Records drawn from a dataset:
[Start of section]
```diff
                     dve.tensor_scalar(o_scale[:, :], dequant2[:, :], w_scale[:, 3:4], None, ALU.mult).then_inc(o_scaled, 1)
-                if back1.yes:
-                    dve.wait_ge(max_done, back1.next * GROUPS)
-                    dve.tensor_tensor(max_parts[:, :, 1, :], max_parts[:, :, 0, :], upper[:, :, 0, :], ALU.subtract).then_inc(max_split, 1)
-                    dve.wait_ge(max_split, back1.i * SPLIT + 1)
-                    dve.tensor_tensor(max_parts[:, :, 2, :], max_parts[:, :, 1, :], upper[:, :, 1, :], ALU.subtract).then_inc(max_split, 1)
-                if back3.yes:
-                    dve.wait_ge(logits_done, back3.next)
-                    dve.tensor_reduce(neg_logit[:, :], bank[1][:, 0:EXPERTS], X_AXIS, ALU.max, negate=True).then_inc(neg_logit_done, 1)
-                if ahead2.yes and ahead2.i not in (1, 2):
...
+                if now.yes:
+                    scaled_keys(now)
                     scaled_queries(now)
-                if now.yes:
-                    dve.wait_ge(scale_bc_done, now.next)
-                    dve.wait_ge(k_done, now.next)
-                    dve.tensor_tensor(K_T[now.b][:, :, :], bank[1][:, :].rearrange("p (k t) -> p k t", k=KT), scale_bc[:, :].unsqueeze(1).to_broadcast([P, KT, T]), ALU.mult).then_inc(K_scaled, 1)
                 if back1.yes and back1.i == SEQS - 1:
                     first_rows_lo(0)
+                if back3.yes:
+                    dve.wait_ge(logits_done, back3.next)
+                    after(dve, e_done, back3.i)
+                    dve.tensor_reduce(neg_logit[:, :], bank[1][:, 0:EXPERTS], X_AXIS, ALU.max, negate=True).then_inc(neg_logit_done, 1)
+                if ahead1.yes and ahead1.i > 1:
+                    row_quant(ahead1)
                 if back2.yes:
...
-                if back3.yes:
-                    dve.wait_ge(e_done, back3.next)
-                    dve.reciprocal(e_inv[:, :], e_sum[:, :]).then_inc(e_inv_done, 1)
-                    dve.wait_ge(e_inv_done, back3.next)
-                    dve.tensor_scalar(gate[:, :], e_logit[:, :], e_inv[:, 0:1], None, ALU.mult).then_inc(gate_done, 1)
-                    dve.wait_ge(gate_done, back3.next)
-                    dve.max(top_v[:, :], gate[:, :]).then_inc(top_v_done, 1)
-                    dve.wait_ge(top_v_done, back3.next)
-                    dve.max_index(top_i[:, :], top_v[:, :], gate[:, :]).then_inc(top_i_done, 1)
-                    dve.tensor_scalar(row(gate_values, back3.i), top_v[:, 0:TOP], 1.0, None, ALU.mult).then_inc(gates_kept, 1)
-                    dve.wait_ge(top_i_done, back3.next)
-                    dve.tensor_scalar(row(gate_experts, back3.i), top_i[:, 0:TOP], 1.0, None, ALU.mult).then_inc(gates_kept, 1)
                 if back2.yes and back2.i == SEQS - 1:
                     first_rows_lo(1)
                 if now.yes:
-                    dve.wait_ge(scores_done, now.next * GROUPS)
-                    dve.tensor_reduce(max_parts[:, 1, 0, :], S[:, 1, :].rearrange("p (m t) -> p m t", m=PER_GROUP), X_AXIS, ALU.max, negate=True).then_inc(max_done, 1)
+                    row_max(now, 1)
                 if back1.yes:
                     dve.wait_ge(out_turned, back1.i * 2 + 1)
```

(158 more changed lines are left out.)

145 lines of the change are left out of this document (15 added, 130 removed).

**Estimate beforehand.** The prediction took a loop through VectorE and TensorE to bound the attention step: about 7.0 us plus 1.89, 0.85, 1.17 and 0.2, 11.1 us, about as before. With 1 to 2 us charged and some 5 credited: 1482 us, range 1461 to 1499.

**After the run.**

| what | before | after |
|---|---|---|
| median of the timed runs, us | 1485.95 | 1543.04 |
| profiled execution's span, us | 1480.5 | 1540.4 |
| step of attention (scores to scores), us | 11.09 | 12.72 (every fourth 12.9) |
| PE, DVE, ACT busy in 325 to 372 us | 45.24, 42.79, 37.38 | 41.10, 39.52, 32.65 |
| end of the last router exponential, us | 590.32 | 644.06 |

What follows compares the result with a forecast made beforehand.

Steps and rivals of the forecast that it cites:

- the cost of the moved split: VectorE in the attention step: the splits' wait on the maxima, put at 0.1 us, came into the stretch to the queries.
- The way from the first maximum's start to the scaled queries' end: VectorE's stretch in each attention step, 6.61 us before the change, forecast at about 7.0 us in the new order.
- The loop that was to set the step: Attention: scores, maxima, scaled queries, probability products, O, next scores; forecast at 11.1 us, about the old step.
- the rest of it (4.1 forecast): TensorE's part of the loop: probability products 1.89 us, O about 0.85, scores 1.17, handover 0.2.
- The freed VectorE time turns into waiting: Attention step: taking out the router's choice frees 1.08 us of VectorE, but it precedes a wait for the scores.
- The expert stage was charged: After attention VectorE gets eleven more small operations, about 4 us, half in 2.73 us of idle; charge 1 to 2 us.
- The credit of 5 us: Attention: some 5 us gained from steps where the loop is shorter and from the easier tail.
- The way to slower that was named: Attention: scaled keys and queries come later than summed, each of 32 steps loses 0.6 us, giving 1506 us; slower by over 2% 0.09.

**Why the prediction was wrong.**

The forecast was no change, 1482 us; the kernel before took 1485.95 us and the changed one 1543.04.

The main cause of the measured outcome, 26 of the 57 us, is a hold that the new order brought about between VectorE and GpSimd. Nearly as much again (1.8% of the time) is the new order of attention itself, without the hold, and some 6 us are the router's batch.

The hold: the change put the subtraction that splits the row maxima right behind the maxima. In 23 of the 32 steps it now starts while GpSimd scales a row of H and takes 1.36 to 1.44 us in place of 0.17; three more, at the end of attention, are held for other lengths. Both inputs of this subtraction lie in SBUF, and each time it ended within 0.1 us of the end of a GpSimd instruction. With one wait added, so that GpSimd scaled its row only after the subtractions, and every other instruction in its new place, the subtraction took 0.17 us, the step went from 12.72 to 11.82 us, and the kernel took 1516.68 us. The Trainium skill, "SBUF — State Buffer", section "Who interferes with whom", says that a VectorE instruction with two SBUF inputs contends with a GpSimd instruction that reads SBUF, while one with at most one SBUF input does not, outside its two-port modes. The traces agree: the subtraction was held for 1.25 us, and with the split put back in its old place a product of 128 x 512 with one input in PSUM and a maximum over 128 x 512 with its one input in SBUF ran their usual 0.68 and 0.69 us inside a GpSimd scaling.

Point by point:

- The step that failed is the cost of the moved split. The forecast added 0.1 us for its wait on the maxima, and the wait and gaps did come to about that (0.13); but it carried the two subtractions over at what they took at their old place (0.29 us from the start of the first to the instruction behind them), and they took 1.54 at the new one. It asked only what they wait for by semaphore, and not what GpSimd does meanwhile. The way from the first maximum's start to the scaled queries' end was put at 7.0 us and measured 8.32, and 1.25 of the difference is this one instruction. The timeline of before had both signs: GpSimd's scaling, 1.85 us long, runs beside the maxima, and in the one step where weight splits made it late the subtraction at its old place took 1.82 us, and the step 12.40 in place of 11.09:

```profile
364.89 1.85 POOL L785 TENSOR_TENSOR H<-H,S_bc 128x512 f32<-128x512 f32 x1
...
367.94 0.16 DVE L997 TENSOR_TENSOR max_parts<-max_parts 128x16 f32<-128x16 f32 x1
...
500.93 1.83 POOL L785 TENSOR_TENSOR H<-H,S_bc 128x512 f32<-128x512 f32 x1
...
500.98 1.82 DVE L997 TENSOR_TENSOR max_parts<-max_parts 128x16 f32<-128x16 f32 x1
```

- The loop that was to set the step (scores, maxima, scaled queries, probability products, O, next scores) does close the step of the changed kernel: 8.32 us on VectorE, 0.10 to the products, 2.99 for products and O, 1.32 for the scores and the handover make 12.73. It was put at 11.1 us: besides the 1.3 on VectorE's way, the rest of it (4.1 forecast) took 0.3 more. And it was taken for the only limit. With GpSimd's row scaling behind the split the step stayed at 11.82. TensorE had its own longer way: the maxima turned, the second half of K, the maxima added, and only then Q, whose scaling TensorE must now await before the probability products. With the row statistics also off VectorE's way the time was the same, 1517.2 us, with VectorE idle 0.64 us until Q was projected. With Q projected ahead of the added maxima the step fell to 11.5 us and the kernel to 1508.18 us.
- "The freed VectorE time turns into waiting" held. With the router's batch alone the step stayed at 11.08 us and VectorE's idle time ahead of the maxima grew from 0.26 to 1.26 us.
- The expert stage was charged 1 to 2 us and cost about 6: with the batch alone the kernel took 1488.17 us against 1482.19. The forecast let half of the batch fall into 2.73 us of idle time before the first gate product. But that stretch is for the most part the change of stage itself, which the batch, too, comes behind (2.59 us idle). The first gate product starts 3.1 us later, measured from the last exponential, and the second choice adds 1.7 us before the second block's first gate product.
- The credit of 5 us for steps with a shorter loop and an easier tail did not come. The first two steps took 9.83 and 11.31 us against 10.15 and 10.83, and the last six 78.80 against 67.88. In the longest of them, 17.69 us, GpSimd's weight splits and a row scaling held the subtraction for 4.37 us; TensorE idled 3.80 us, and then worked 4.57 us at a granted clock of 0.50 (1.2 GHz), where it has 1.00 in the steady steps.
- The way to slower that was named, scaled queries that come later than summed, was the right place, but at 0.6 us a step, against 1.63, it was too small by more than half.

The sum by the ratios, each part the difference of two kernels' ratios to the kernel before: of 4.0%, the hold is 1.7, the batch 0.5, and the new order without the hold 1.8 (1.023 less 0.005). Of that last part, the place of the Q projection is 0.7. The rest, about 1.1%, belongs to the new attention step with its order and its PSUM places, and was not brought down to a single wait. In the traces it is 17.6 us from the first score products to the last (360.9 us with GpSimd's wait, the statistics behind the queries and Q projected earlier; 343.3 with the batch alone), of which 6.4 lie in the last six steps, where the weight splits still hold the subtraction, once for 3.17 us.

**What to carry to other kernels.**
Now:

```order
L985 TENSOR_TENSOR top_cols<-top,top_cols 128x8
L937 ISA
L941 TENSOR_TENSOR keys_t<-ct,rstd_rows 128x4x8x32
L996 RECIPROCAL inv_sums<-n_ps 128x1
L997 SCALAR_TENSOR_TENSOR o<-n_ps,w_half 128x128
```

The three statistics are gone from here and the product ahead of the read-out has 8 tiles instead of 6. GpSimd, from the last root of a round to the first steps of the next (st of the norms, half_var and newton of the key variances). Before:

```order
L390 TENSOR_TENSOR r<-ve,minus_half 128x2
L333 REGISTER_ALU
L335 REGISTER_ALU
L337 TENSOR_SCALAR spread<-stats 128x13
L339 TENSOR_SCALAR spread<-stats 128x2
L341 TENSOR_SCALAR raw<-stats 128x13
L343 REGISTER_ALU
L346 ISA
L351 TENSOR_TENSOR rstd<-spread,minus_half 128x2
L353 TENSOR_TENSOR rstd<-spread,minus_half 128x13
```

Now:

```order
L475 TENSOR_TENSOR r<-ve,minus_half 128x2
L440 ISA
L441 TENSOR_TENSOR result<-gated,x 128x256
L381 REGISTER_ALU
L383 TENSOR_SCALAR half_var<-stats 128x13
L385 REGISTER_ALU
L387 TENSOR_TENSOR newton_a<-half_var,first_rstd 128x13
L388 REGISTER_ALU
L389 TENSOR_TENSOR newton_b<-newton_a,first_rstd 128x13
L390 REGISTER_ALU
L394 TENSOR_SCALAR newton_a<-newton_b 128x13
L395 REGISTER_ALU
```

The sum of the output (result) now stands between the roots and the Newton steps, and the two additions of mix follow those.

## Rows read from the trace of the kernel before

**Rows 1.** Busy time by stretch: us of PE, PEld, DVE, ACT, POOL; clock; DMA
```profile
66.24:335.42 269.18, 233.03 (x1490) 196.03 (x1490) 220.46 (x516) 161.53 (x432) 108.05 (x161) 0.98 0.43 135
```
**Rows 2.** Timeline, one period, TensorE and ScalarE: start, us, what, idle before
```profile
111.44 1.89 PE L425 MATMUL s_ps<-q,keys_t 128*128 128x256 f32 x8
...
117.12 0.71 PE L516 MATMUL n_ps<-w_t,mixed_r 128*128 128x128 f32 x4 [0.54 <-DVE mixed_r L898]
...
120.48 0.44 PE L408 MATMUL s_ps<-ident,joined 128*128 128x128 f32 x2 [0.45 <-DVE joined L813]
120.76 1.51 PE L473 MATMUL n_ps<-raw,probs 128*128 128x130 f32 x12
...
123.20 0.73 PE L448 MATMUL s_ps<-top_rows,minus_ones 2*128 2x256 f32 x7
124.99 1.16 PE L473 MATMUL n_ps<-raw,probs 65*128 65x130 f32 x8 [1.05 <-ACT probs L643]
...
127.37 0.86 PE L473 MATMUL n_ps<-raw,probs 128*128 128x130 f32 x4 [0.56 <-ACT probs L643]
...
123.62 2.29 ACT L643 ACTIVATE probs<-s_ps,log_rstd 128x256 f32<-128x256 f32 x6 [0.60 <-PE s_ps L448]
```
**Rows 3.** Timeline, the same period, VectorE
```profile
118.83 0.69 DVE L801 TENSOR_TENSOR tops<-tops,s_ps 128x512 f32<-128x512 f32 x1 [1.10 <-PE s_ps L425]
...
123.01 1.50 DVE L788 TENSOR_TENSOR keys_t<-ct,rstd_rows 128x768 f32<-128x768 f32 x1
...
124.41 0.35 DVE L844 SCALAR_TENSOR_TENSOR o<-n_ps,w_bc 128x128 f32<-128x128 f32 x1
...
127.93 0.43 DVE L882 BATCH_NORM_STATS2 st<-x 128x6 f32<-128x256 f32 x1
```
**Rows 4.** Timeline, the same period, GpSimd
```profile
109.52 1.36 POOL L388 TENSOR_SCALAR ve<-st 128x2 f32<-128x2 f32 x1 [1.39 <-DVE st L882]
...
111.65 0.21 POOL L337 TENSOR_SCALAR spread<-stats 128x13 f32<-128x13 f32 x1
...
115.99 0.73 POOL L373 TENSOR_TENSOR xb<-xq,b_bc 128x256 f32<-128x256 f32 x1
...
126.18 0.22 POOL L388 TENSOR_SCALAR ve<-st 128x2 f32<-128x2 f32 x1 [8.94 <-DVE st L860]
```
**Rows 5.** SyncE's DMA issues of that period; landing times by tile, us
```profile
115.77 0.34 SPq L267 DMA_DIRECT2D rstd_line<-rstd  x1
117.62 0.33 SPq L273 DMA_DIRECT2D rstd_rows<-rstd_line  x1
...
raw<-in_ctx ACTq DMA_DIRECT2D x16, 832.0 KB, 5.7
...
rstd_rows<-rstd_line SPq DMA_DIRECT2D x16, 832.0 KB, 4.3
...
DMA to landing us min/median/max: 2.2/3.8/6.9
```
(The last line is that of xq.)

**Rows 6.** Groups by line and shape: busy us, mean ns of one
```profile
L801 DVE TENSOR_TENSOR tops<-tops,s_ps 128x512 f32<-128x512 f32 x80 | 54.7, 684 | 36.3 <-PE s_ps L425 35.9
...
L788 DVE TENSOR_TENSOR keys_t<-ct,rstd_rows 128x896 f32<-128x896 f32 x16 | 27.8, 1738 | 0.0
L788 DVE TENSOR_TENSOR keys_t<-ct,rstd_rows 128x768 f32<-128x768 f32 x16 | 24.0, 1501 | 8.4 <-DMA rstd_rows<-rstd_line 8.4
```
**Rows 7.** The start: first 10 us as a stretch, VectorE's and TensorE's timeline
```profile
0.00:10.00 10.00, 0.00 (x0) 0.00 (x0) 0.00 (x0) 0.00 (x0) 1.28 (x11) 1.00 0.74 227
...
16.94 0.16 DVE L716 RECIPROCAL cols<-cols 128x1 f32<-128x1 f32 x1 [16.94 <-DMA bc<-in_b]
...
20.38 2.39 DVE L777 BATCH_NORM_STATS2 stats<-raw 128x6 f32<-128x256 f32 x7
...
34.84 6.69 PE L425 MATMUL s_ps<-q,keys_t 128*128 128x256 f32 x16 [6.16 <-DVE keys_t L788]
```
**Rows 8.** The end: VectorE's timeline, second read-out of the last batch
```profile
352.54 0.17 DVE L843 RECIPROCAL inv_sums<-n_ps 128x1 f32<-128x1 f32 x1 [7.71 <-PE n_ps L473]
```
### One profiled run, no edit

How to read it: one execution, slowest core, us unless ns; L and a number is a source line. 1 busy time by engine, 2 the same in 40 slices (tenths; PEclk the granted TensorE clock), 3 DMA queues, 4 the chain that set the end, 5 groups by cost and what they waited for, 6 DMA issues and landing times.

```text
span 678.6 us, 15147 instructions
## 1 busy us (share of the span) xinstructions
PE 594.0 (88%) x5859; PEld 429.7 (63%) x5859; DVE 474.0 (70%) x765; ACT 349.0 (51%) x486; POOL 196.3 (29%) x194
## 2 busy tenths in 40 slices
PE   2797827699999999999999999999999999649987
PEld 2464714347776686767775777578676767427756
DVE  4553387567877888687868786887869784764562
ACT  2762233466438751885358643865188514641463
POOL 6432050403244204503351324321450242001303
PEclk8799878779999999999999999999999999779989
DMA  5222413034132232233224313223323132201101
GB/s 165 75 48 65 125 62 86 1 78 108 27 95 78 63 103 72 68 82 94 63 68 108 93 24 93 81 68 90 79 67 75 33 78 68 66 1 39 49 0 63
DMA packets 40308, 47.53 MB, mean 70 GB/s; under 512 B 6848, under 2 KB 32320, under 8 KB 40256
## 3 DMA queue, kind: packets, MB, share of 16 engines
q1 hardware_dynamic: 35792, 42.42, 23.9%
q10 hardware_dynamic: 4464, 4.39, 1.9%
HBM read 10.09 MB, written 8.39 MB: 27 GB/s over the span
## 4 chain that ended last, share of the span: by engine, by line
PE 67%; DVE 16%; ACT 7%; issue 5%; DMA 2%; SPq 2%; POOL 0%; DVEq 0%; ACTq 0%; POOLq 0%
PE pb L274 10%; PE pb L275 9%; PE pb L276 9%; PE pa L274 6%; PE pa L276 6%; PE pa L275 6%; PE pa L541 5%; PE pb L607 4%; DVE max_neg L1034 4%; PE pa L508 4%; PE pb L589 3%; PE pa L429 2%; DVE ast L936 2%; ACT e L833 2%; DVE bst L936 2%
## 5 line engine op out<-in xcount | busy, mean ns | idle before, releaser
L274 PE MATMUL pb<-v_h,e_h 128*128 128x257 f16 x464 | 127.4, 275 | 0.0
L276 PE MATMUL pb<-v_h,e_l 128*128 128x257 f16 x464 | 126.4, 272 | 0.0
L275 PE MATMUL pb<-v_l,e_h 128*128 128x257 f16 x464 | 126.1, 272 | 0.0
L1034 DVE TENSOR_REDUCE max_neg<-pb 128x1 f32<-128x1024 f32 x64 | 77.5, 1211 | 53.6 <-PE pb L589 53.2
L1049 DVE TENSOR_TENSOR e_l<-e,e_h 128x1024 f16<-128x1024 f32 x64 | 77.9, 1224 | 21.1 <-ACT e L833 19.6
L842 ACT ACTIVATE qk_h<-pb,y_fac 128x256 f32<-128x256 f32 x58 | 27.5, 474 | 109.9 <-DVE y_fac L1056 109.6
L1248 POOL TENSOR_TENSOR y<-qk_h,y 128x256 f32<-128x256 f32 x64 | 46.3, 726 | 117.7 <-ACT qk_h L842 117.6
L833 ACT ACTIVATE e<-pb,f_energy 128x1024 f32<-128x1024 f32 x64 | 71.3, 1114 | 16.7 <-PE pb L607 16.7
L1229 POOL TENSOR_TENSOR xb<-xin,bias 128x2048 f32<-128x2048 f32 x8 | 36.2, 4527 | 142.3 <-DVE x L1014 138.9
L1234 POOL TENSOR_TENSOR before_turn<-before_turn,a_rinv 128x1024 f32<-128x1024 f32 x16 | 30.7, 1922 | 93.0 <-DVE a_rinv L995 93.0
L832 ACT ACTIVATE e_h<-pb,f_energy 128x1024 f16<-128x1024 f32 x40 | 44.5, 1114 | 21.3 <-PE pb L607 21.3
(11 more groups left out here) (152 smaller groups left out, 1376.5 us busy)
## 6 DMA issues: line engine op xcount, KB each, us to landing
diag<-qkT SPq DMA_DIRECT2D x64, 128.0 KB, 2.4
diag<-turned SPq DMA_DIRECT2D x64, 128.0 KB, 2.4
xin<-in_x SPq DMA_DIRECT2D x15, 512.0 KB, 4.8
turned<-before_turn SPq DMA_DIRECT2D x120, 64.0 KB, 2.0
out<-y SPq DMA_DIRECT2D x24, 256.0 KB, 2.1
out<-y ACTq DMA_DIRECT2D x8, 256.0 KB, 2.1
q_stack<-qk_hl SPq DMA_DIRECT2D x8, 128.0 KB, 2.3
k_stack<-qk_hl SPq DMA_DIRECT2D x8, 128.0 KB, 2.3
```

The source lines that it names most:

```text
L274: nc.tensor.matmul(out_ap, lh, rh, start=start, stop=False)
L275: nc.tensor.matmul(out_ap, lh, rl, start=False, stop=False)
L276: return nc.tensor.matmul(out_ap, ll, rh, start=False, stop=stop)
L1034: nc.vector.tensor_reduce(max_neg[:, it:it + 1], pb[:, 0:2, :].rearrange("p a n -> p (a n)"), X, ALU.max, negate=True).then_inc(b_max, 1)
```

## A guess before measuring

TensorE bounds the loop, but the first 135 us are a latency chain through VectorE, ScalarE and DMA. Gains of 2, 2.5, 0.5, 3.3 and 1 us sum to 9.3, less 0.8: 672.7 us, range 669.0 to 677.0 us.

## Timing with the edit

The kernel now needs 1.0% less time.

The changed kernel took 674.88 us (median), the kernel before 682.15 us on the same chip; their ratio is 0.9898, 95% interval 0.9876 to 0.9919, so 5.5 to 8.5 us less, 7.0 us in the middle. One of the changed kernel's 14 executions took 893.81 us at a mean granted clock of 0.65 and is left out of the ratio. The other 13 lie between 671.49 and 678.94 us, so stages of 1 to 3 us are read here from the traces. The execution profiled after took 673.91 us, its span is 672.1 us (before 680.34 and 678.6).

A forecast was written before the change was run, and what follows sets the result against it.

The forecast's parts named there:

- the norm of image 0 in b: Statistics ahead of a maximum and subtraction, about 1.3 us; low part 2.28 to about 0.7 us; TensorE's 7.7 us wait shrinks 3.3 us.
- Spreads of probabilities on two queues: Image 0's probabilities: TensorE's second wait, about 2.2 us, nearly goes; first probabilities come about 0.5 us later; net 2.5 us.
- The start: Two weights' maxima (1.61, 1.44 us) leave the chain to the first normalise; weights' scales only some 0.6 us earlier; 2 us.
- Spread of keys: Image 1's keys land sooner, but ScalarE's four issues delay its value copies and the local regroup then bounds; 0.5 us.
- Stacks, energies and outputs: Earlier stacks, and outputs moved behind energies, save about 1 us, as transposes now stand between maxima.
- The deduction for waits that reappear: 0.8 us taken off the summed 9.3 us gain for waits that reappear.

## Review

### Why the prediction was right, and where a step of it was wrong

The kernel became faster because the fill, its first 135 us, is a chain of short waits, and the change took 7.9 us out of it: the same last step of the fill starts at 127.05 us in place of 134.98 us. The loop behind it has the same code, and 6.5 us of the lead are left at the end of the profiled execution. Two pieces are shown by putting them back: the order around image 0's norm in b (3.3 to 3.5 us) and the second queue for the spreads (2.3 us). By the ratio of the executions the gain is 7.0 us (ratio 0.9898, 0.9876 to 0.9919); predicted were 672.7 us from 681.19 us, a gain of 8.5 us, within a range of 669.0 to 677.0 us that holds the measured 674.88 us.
[End of section]
▶ [Problem description]
How many of the lines above include the string "shorter"? Only the number should be written.

▶ [Task solution]
2